Nationalist Stars of David, "Isreal (sic) rules" in English and the words of the Israeli national anthem in Hebrew (also with several spelling mistakes). "God, we love you" one of the soldiers had written while another attempted humor: "Welcome to the headquarters of Limor" (popular Israeli TV comedian). Somebody made on the wall a drawing of a sad-eyed dog, and somebody (perhaps the same one?) wrote a plaintive "How long?". (Photos of the graffity will soon be displayed on the Gush Shalom website).
PS: The Wednesday action had been organized very hastily. In just a few hours we had to take the decision , call up people, find our volunteers and get on the way. The next time - if there is one - will probably not be much different. Sharon will never leave us much time for preparing, nor will Hamas.
If you would like us to call you up in future emergencies (connected either to Arafat's headquarters or to other places and circumstances), please send us a message, containing all the phone numbers by which you could be reached and any other information you think relevant, and write in the subject line "Consider me for Emergency Team".
Meanwhile there is the mass peace rally scheduled for tonight (Saturday, May 11) in Tel- Aviv's Rabin Square. As already written in a previous message, Gush Shalom activists will meet on 7.00 PM at the mid-way entry to the Rabin Square from the west (opposite Gordon Street). We will distribute our stickers - one with the Israeli and Palestinian flags, another with the slogan "Arafat is the partner" and the picture of Yitchak Rabin, the man who recognized him as a partner and said so half an hour before he was murdered. Gush Shalom will also maintain an information table on that spot, throughout the rally.
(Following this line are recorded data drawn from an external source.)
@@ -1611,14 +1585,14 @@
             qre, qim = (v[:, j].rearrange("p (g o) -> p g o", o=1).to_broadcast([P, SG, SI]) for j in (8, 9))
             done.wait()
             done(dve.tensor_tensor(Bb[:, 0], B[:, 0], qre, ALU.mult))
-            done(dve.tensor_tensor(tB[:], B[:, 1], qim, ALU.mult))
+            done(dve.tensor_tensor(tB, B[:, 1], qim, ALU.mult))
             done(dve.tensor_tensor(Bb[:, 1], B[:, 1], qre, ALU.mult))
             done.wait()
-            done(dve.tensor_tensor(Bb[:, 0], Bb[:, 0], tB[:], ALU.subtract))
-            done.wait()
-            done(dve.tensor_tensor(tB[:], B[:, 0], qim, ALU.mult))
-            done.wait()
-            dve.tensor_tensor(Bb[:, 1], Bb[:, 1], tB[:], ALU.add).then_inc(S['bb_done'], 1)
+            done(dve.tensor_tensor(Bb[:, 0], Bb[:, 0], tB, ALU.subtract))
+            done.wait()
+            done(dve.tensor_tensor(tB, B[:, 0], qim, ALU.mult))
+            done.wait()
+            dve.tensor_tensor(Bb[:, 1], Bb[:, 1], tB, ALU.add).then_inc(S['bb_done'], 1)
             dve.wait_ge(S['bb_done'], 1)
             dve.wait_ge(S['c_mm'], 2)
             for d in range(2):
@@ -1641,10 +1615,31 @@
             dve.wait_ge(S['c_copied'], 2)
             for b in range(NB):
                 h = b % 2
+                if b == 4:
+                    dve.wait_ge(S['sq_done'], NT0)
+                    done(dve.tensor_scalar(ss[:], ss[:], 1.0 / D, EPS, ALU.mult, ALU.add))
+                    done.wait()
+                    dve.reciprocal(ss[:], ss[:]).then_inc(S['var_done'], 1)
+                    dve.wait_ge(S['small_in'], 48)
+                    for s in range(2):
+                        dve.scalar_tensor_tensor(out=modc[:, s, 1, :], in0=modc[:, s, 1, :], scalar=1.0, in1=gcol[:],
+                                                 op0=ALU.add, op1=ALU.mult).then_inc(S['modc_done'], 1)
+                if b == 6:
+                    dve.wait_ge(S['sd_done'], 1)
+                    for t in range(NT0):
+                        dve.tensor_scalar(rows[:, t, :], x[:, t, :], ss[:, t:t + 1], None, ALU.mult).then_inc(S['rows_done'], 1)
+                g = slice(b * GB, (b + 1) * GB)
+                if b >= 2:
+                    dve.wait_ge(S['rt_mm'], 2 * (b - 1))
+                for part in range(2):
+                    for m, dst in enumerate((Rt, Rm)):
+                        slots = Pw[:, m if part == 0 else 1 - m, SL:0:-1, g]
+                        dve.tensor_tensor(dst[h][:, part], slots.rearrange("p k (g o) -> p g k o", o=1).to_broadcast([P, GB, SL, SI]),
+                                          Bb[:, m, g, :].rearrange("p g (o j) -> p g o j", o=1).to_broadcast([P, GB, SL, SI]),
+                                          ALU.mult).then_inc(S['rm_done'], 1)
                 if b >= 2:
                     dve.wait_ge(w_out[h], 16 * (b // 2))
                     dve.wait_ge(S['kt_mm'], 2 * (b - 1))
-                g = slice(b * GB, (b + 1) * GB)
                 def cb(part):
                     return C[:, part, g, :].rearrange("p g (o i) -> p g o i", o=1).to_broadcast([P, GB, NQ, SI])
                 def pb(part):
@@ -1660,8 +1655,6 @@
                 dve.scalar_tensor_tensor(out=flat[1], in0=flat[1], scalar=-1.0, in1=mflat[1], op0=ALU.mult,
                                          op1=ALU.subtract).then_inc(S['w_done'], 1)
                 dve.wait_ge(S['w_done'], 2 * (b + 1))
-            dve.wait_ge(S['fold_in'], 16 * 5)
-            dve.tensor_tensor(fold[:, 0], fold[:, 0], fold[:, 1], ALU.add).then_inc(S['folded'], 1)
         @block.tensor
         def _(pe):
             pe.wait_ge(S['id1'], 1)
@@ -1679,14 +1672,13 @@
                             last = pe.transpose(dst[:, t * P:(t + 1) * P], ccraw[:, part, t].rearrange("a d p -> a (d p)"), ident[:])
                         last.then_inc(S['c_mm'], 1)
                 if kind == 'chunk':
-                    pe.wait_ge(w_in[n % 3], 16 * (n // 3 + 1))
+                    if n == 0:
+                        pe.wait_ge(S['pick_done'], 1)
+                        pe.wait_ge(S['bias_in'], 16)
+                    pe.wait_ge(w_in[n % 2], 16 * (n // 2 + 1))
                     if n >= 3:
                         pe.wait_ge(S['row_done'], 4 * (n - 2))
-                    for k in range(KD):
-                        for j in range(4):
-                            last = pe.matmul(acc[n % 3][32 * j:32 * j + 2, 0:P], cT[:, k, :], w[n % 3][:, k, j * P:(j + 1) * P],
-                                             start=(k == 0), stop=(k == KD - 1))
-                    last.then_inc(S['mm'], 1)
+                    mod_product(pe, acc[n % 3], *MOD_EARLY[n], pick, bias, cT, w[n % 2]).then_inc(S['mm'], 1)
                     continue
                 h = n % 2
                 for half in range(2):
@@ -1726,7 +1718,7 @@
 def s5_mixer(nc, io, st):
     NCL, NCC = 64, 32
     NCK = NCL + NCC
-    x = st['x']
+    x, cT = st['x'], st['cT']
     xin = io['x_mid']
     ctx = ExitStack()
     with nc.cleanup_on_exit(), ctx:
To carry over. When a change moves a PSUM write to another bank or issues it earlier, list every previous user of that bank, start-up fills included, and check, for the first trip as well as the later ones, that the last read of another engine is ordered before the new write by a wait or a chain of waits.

We hope to have your help, but if you don't want to help Gush Shalom on this particular evening, then JUST COME TO THE RALLY. It is very very important, even if you have some reservations about some of the orgainsers' slogans or their speakers.
In years to come nobody will remember the exact slogans or the exact speakers - but they will remember that it was the biggest peace rally since the intifada broke out, and that tens of thousands came to say a big ringing NO! when Sharon & Mofaz were taking us on an express ride to hell with the active participation of Ben Eliezer & Peres.
You will never forgive yourself afterwards for missing it!